==== EXERCISE DATA
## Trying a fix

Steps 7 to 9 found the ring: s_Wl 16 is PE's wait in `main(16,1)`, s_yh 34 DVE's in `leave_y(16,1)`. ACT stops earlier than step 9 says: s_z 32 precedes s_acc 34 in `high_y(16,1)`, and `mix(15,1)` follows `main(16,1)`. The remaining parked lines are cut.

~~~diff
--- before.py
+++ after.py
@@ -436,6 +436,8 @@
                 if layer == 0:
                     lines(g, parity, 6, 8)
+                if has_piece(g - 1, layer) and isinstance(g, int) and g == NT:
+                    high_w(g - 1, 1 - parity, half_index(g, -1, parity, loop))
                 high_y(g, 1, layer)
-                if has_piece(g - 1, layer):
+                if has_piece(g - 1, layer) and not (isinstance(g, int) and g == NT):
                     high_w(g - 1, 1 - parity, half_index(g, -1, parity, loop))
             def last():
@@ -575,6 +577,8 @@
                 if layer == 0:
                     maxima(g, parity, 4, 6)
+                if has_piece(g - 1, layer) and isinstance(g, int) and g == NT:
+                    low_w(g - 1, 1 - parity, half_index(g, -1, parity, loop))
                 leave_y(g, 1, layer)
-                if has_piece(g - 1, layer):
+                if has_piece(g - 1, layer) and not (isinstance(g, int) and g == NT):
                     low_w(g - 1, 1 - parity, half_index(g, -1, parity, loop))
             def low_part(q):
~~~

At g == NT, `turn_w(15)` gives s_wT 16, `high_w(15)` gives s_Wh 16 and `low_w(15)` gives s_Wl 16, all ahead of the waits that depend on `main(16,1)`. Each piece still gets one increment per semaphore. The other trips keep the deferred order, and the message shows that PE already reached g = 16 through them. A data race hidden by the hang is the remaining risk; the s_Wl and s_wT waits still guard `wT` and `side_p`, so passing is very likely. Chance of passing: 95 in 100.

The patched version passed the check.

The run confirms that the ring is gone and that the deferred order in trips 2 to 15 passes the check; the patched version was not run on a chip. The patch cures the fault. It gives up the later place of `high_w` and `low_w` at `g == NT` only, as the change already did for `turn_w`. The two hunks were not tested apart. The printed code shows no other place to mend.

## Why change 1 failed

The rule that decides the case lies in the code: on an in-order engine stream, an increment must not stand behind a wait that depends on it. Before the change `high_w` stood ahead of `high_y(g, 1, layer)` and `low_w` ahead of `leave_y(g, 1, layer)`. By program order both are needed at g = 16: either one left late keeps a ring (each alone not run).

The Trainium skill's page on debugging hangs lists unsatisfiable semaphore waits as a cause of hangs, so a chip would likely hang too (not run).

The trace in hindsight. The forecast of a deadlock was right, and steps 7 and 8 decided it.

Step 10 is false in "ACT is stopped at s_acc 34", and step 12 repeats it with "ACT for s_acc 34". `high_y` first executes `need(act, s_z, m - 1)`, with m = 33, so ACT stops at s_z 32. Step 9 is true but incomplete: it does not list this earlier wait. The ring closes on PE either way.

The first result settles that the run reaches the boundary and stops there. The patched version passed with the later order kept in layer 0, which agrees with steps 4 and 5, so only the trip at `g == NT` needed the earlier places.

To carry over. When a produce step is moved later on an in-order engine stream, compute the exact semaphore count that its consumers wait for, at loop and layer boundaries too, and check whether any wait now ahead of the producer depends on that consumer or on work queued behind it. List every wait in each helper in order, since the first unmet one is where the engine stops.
========
PROBLEM DETAILS: In the entries above, find each line with the word "stream" and copy it.

RESPONSE TO THIS EXERCISE:
The rule that decides the case lies in the code: on an in-order engine stream, an increment must not stand behind a wait that depends on it. Before the change `high_w` stood ahead of `high_y(g, 1, layer)` and `low_w` ahead of `leave_y(g, 1, layer)`. By program order both are needed at g = 16: either one left late keeps a ring (each alone not run).
To carry over. When a produce step is moved later on an in-order engine stream, compute the exact semaphore count that its consumers wait for, at loop and layer boundaries too, and check whether any wait now ahead of the producer depends on that consumer or on work queued behind it. List every wait in each helper in order, since the first unmet one is where the engine stops.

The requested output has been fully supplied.